Ah-ha moment: Your mock PR can be over the top! Do a kick-off and readout your PR with superlatives galore. Shoot for the stars! Write something that legal will DEFINITELY not approve - the best this, the most amazingest that. Use the PR to get your GTM squad excited... the review cycle will water it down, but at least you'll get your team pumped. Just give your PR team a heads up so they don't have a heart attack. 

489 Views
Marie Francis
Marie Francis
Workday Senior Product Marketing ManagerOctober 17

Revenue, revenue, and revenue. 

Assuming the product is launched to generate revenue. Not all are. Some products are launched to test ideas, some might exist simply to check a box with influential audiences, others might be there to block or signal to the competition.

There are also different metrics that should be considered at different points in time and are dependent upon your business model. Obviously, revenue is not solely attributed to a successful launch. Lack of revenue certainly can be, though. 

Long answer: the question seems designed to get crisp, actionable responses but doesn't lend itself to that. 

914 Views
Fiona Finn
Fiona Finn
jane.app Director of Product MarketingOctober 24

Not all relating directly to PMM's role in a release, but should always be on your radar:


Assigning clear ownership of metrics to move and stakeholders of activities/ business areas as early as possible. A key DRI (direct responsible individual; whether PMM, VP, GM or other) is integral to successfully bringing cross-functional teams together, with a PMO a great aid in maintaining visibility and keeping things on track. (This can also fall to the DRI.)

Test, track, tweak. Experience is a great thing when doing launches, but whether you’re first to market or taking on a market leader, establishing your product/market fit, unique or resonating value props, customer advocates, and competitive advantages all need tracking, testing and tweaking.

Be mindful of internal readiness as far in advance as possible. Support, sales, customer success, internal operations, and more—if teams are not set up for success for inbound interest at launch, your road to revenue (and customer retention) is going to be a long one.

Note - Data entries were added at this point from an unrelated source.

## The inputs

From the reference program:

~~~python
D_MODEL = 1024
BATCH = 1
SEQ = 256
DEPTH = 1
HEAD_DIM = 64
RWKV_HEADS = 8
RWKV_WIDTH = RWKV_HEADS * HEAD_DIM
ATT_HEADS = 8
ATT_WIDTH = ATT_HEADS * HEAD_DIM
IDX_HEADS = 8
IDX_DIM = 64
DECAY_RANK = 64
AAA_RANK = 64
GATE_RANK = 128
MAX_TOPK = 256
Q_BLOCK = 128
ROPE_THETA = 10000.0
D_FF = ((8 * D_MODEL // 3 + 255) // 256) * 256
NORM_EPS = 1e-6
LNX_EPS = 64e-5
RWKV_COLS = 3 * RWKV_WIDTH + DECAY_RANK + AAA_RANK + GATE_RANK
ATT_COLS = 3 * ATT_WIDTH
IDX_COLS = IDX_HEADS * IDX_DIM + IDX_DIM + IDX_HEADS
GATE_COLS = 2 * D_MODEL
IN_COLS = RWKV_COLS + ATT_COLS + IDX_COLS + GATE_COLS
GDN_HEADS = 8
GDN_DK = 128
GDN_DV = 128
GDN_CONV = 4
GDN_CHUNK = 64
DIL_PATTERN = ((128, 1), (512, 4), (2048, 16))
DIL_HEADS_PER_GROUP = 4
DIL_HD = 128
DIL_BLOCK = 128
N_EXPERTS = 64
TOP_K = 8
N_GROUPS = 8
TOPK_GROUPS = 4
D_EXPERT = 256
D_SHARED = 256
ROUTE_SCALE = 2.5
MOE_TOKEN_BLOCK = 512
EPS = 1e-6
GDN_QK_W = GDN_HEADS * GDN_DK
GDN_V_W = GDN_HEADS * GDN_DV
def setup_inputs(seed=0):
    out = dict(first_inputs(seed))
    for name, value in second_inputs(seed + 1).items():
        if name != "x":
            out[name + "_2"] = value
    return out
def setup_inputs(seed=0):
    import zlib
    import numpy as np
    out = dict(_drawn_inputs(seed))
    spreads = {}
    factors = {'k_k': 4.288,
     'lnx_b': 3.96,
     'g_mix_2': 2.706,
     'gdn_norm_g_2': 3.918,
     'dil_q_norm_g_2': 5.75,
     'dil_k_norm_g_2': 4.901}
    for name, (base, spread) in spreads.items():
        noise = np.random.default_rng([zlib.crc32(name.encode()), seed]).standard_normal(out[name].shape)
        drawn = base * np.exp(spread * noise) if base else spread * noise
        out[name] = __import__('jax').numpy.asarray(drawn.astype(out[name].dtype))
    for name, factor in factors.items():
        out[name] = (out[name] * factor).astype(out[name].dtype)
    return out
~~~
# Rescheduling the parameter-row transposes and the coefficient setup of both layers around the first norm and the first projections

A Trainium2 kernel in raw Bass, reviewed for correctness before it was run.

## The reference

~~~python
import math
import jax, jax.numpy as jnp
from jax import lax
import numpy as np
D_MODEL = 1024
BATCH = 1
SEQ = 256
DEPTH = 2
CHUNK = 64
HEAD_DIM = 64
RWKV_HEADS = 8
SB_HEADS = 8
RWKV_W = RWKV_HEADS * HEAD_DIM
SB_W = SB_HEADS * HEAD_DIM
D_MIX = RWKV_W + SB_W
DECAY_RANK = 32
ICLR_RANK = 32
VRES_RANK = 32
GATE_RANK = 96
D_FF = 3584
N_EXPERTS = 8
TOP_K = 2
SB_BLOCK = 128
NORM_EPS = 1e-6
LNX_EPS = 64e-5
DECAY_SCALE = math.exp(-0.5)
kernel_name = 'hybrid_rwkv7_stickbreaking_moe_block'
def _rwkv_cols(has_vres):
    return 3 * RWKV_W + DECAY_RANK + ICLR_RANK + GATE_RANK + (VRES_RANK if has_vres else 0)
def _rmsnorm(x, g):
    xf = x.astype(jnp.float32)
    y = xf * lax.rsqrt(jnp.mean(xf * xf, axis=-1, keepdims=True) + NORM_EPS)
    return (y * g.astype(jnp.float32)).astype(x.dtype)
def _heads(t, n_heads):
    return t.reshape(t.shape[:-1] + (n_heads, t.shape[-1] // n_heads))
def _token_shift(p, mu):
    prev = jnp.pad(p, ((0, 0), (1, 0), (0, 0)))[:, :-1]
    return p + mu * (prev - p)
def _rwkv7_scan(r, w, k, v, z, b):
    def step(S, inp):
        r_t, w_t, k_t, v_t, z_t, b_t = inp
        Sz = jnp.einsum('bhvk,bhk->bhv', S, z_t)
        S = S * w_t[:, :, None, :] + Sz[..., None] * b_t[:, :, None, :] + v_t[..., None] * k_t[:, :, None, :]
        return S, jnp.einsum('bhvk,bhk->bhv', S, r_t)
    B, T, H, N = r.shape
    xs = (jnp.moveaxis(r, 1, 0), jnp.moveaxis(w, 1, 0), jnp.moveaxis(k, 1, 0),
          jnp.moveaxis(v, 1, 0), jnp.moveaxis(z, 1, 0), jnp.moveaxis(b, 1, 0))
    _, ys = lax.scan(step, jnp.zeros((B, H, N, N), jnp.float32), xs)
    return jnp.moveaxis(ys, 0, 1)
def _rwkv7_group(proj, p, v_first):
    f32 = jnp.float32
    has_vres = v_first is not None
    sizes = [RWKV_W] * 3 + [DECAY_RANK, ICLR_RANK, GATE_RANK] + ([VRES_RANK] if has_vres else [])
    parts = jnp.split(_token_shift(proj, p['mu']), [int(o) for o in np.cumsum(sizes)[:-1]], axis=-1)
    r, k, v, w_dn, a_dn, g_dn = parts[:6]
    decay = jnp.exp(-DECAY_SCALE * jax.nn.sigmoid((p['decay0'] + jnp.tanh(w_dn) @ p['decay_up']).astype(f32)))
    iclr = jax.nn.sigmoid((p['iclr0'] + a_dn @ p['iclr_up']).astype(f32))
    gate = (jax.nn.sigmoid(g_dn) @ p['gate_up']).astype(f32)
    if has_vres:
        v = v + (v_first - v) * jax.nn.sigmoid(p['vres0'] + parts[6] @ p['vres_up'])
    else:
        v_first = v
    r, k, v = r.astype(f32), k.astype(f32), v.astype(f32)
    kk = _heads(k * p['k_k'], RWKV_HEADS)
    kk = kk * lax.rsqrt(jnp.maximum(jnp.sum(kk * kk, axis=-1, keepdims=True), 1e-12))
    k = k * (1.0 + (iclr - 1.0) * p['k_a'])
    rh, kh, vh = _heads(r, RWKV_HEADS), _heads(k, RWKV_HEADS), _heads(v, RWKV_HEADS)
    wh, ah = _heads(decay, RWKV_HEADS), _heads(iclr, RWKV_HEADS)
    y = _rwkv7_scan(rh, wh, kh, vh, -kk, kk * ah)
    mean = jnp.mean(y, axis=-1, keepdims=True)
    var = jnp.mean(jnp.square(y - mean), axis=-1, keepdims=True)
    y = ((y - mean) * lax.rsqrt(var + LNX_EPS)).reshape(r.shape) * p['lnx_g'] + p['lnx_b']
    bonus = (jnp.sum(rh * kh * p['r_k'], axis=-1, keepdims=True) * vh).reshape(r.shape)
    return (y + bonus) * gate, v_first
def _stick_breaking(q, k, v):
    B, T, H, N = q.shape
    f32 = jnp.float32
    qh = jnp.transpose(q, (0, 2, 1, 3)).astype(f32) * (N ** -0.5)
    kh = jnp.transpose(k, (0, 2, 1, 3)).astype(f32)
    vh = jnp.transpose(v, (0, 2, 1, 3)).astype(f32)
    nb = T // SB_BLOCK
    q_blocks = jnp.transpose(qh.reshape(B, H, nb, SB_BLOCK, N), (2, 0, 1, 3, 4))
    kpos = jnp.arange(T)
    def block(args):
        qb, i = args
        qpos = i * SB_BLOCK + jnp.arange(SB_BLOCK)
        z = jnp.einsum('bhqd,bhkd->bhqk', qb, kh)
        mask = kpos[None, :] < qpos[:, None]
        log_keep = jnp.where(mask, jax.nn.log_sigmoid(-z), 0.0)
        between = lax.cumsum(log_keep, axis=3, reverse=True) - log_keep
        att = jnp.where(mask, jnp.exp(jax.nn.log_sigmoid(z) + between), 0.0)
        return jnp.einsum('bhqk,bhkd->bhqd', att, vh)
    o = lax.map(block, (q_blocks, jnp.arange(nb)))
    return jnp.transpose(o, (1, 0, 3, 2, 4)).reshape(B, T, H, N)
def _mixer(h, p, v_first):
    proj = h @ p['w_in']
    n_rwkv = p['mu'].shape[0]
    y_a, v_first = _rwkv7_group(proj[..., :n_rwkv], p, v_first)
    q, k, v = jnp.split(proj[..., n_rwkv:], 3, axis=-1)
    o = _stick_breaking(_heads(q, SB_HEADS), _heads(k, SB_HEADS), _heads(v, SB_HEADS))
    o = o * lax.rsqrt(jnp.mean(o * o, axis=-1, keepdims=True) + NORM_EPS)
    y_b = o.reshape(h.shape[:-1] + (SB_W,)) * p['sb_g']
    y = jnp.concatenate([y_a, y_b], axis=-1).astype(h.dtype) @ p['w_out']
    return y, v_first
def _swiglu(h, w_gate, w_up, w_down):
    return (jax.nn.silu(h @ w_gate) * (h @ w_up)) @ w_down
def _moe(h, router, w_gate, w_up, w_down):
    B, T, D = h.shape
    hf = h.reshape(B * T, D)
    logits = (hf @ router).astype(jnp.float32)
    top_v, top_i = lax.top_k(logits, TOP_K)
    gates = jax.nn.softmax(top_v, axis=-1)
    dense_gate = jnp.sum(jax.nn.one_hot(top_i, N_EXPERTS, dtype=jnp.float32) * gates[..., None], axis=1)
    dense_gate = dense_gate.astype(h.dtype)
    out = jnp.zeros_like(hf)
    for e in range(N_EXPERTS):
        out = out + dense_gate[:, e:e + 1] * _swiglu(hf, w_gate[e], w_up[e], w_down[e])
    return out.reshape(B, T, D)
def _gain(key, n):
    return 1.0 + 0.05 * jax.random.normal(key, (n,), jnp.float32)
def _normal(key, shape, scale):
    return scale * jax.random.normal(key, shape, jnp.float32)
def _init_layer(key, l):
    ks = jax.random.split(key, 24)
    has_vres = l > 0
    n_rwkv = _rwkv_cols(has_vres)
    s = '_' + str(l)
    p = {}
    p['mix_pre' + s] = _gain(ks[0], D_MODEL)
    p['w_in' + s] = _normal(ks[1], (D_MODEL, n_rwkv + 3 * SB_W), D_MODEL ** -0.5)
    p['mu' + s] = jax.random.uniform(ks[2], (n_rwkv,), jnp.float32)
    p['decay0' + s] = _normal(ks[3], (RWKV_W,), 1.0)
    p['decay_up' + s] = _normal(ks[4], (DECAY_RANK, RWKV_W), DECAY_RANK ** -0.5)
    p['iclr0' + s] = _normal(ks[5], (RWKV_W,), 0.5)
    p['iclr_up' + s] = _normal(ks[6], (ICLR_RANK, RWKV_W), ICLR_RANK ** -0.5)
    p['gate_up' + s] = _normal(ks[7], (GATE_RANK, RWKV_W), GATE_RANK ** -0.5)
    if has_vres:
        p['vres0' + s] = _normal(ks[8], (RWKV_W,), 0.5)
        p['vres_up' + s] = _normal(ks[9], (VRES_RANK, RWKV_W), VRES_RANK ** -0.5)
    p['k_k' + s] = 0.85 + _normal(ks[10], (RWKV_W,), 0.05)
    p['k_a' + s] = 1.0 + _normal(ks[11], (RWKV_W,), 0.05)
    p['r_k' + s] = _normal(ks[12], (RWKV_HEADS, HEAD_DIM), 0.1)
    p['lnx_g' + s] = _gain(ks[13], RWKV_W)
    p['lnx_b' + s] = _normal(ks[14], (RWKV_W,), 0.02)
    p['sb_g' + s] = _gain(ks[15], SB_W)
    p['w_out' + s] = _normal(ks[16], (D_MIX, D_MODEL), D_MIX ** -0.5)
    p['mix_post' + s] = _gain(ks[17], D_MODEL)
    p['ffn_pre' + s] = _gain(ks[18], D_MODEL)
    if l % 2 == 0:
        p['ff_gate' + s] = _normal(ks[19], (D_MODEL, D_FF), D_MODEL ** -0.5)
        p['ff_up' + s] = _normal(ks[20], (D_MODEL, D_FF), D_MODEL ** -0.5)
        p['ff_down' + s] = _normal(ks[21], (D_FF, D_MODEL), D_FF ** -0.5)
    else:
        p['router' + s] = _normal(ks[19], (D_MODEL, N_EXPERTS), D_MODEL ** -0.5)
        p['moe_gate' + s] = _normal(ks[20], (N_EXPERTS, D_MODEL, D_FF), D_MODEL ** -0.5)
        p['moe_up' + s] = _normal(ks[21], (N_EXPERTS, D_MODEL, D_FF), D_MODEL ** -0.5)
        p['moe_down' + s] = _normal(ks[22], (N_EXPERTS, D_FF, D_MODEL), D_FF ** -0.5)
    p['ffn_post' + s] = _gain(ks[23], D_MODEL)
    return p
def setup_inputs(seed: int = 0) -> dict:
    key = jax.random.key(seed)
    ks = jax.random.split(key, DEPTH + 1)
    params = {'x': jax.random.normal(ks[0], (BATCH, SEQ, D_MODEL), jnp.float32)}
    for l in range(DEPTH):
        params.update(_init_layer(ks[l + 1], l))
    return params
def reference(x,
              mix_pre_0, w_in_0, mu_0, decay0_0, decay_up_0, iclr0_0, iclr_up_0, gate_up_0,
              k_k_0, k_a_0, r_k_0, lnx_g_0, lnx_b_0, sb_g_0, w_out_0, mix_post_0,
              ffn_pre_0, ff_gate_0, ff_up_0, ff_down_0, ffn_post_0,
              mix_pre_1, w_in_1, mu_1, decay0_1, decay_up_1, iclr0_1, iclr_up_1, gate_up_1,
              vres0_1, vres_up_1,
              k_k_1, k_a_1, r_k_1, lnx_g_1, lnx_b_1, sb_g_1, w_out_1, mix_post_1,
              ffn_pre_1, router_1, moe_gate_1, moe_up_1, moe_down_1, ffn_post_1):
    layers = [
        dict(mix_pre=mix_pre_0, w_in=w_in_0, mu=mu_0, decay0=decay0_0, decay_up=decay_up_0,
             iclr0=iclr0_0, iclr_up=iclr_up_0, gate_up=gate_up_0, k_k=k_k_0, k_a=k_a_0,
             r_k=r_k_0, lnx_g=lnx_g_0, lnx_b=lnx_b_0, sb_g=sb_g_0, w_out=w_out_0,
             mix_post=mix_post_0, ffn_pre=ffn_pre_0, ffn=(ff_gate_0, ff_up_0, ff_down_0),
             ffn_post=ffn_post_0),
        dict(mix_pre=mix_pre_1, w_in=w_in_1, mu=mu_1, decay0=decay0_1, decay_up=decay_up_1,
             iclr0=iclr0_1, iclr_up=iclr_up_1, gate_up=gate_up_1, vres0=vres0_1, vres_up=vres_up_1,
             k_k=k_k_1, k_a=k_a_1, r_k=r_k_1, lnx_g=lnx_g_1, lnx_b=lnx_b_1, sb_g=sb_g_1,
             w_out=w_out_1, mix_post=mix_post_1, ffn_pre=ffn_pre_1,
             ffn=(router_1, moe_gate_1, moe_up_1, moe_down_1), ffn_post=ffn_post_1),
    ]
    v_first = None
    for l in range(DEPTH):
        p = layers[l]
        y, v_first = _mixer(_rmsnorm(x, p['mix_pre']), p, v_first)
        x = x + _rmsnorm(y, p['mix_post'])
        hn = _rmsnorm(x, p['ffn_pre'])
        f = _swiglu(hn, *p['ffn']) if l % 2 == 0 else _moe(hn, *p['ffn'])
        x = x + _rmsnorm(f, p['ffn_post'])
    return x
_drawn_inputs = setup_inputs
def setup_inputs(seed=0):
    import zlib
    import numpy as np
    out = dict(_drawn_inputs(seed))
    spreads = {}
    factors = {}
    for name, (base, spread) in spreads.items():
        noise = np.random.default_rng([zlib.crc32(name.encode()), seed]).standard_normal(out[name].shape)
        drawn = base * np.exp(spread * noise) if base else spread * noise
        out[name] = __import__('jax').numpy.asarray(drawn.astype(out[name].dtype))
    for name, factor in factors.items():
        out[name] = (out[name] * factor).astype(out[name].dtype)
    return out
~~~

General priorities should align with business goals, whether:
- Driving revenue
- Increasing market share
- Establishing brand equity
- Successfully bringing an MVP to market to test product/market fit

Priorities should be clear before a GTM is created.

1099 Views
Gaurav Harode
Gaurav Harode
Enablix FounderOctober 31

Excellent answers here. I agree that revenue is an important aspect of a Product Launch. You don't want the launch excitement to be short lived because of lack of revenue (and adoption). 

We wrote a blog post on this topic that you can refer to: What is your product marketing's "release to sales" process? 

In my opinion the three priorities for product launch are: 

  • Start Early. This cannot be stressed enough. Apart from a product-market fit the next big thing that is working against you is time. You need to be smart about the launch and try to adopt some of the lean startup methods to test and revise your strtagey. 
  • Define a Timeline. You need to be working against a timeline with clearly defined milestones. Obviously this timeline has to start way in advance before the actual product release by the engineering team. 
  • Involve different stakeholders inside (and outside) the company. You cannot do this alone. You need the help of customer success, partners, existing customers, prospects and other constituents to help you maximize the impact of your launch.